The U.S. itself is no stranger to using nontariff barriers to protect its agricultural commodities, said Colin Carter, an agricultural economist at the University of California, Davis.

“One of the most egregious examples, if we look in the mirror, is U.S. sugar policy,” he said, referencing the virtual ban on sugar imports, a policy that has led to much higher domestic sugar prices.

But Trump’s latest offensive brings a sense of déjà vu to the U.S. natural gas industry, which was also caught in the trade war crossfire during Trump’s first term. China, then as now, stopped imports of natural gas as “a calculated strategic move,” said Leslie Palti-Guzman, energy security and climate change analyst at the Center for Strategic and International Studies.

“Since the last U.S.-China trade war, China has deliberately positioned its LNG market as a geopolitical lever, preparing to weaponize it if relations with Washington soured again. That moment has arrived,” said Palti-Guzman, noting that Beijing is targeting an industry that is especially cozy with Trump.

This also isn’t the first time China has targeted the U.S. beef industry, a key political constituency that doesn’t rely on the Chinese market as heavily as, say, the soybean sector. While the U.S. is a net importer of beef, China is a key buyer of American beef and related commodities. China’s reticence to renew export licenses has stopped more than 90 percent of U.S. beef exports.

National Chicken Council spokesperson Tom Super said China has relied on nontariff barriers “for years,” calling the Chinese sanitary and phytosanitary concerns about U.S. chicken imports “bologna.”

“The antibiotic cited by Beijing has been banned in U.S. chicken production for decades,” Super added, referencing the drug furacilin, which is banned in the U.S. but China says it found repeatedly in shipments from Mountaire Farms.

China also quietly stopped importing U.S. natural gas, according to data from commodity analyst firm Kpler. The country so far this year has imported just one cargo of gas, compared to 14 cargoes during the same period of 2024, according to Kpler data.

Beijing put a 10 percent tariff on imports of U.S. gas in February. It has also made it clear that bringing U.S. gas into ports was politically frowned upon given the growing trade war with the Trump White House, according to a U.S. industry official granted anonymity because they weren’t authorized to speak publicly about trade flows. However, compared with agricultural goods, the hit may be more modest to LNG exporters because the industry expects to find other buyers as global gas demand remains strong.

The move “candidly, was expected” from the offset of Trump’s trade war, said one LNG company executive via text who was granted anonymity to address the issue. “But there are deals to be cut elsewhere on LNG, IMO.”

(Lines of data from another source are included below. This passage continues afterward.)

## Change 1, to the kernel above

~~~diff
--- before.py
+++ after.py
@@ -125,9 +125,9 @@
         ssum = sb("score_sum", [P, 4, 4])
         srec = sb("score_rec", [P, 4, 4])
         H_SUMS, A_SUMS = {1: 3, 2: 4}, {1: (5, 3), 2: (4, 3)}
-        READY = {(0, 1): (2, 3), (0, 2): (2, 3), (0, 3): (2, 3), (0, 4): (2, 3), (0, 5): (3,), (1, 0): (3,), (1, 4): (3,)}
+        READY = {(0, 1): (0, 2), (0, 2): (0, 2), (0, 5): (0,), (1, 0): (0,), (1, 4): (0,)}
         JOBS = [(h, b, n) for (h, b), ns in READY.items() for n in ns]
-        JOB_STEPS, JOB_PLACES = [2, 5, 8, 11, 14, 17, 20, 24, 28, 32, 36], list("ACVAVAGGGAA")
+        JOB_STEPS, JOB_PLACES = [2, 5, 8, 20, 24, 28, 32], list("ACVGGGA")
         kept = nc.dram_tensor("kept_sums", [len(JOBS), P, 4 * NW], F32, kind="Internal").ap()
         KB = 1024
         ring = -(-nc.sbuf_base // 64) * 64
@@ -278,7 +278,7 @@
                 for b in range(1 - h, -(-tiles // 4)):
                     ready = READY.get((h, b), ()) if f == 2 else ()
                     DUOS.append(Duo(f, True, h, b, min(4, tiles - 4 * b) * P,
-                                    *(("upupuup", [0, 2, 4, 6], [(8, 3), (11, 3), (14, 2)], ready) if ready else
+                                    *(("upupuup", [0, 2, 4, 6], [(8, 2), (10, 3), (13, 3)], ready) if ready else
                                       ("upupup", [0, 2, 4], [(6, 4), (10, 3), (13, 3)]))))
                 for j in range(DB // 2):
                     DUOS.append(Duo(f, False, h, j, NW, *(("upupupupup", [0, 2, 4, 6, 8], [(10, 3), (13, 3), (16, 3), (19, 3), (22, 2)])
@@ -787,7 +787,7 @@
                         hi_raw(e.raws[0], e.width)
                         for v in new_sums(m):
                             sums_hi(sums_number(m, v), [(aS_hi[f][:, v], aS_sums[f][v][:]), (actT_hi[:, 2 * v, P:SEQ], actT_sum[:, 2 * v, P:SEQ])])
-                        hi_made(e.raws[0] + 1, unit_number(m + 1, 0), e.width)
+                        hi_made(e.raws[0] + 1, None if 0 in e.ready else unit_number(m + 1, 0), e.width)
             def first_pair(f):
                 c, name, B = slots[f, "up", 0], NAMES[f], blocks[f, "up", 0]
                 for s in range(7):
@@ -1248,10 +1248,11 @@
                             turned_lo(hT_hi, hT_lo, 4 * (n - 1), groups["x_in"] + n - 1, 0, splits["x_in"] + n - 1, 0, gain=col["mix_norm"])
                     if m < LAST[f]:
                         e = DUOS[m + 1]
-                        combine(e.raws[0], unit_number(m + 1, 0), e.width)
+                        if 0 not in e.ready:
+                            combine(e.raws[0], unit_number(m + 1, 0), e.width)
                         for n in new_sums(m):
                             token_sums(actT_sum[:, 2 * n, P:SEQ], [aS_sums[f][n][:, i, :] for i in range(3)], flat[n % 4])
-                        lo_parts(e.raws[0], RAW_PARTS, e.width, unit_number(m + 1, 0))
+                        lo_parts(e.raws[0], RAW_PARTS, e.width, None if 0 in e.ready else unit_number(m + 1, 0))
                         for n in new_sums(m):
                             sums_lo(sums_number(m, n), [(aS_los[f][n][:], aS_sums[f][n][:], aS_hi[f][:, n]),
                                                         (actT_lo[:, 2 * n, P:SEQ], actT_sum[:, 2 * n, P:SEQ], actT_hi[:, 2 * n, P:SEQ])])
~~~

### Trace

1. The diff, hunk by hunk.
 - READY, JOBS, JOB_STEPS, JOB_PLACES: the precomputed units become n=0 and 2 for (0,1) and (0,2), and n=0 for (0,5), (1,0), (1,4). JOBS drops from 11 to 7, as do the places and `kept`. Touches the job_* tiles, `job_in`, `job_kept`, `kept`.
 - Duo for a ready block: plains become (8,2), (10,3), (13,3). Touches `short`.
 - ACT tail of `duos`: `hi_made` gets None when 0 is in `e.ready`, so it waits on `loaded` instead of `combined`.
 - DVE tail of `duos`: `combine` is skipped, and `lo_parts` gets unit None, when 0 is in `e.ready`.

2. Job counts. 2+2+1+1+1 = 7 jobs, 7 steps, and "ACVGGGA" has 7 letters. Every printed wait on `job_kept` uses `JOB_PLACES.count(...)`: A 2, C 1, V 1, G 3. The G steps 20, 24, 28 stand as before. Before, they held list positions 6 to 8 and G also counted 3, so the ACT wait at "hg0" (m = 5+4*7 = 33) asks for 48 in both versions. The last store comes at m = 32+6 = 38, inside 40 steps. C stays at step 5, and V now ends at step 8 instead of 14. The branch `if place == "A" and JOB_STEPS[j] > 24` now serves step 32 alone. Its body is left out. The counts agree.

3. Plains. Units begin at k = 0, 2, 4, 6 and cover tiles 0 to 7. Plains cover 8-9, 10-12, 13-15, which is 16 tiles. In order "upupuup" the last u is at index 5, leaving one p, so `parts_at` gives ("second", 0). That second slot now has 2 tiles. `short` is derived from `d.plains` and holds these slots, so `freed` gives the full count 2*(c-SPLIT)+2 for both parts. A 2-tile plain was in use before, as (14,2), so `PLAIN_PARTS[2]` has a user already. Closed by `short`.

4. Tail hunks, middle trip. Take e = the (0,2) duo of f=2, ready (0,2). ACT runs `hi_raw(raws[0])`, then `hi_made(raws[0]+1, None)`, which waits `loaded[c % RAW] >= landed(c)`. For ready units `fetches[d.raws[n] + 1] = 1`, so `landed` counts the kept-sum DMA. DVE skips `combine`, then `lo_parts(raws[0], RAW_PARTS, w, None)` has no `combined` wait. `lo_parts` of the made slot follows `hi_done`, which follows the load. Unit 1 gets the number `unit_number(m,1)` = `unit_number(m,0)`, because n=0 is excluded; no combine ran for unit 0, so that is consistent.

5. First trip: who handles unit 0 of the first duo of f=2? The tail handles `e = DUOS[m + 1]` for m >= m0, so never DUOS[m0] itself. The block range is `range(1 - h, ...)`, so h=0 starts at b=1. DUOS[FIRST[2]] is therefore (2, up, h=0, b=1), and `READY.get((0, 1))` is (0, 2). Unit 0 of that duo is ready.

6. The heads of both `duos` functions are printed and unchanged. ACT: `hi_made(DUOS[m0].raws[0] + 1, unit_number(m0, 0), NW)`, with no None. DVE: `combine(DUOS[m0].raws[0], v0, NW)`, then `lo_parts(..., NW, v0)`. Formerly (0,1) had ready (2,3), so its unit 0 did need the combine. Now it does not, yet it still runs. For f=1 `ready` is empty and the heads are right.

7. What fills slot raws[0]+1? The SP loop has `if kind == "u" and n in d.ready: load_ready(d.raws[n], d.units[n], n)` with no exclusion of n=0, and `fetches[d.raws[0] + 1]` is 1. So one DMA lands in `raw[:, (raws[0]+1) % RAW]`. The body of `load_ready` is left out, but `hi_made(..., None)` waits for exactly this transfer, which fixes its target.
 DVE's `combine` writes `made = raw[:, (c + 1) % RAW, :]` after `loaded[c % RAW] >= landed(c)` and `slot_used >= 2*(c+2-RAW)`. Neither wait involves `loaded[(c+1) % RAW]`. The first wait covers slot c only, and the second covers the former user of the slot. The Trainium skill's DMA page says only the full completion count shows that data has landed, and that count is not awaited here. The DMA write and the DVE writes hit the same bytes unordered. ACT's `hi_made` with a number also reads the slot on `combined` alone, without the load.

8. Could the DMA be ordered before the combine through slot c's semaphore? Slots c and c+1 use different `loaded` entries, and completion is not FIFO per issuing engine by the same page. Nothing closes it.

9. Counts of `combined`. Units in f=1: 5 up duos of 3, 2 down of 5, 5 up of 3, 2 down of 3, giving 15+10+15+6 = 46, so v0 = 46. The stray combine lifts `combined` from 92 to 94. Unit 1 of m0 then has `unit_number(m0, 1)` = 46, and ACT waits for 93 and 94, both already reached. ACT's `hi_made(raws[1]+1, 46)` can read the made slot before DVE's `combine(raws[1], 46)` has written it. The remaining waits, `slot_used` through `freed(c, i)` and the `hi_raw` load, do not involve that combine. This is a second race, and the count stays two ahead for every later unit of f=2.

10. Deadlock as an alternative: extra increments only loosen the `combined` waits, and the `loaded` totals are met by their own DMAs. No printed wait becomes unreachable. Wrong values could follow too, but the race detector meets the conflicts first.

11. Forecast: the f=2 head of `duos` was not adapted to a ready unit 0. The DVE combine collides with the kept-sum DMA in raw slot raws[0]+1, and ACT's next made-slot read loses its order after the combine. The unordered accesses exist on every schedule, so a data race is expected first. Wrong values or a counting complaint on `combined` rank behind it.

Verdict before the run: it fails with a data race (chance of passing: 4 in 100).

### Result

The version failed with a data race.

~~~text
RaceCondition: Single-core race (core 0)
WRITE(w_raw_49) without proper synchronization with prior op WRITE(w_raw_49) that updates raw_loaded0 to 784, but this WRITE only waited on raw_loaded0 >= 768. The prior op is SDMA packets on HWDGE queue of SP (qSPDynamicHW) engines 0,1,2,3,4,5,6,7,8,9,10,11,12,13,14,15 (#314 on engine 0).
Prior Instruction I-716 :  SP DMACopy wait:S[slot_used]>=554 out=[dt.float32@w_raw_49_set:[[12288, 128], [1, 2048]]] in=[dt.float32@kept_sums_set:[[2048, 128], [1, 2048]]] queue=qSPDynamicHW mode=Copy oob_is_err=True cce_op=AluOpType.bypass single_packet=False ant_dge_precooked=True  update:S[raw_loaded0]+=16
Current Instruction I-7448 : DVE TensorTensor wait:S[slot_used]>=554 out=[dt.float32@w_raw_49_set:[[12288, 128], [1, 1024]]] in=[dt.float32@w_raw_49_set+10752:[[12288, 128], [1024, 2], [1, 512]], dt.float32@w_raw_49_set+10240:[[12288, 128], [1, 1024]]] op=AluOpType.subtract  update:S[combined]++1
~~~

A potentially bigger problem is Beijing’s decision to restrict its exports of critical minerals to the United States. That move hits makers of U.S. clean energy and petrochemicals, making it more difficult to produce everything from electric vehicle car batteries to the plastic used for picnic cutlery. China is by far the largest source of such minerals, leaving the United States with little alternative for supply.

The U.S. petrochemical industry, which has generally supported Trump, “has a big target on its back” with China’s critical mineral restrictions, Al Greenwood, deputy editor at commodities trade publication ICIS said in an interview.

Even if the current sky-high U.S.-China trade tensions ease, don’t expect Beijing to abandon nontariff barriers anytime soon.

“These nontariff measures allow China to maintain that veneer of, ‘We’re just following the rules — we have legitimate reasons to do these things,’” said Greta Peisch, former general counsel of the Office of the U.S. Trade Representative and currently a partner at Wiley Rein.

“It’s part of China’s narrative, and it should be of concern,” Peisch added.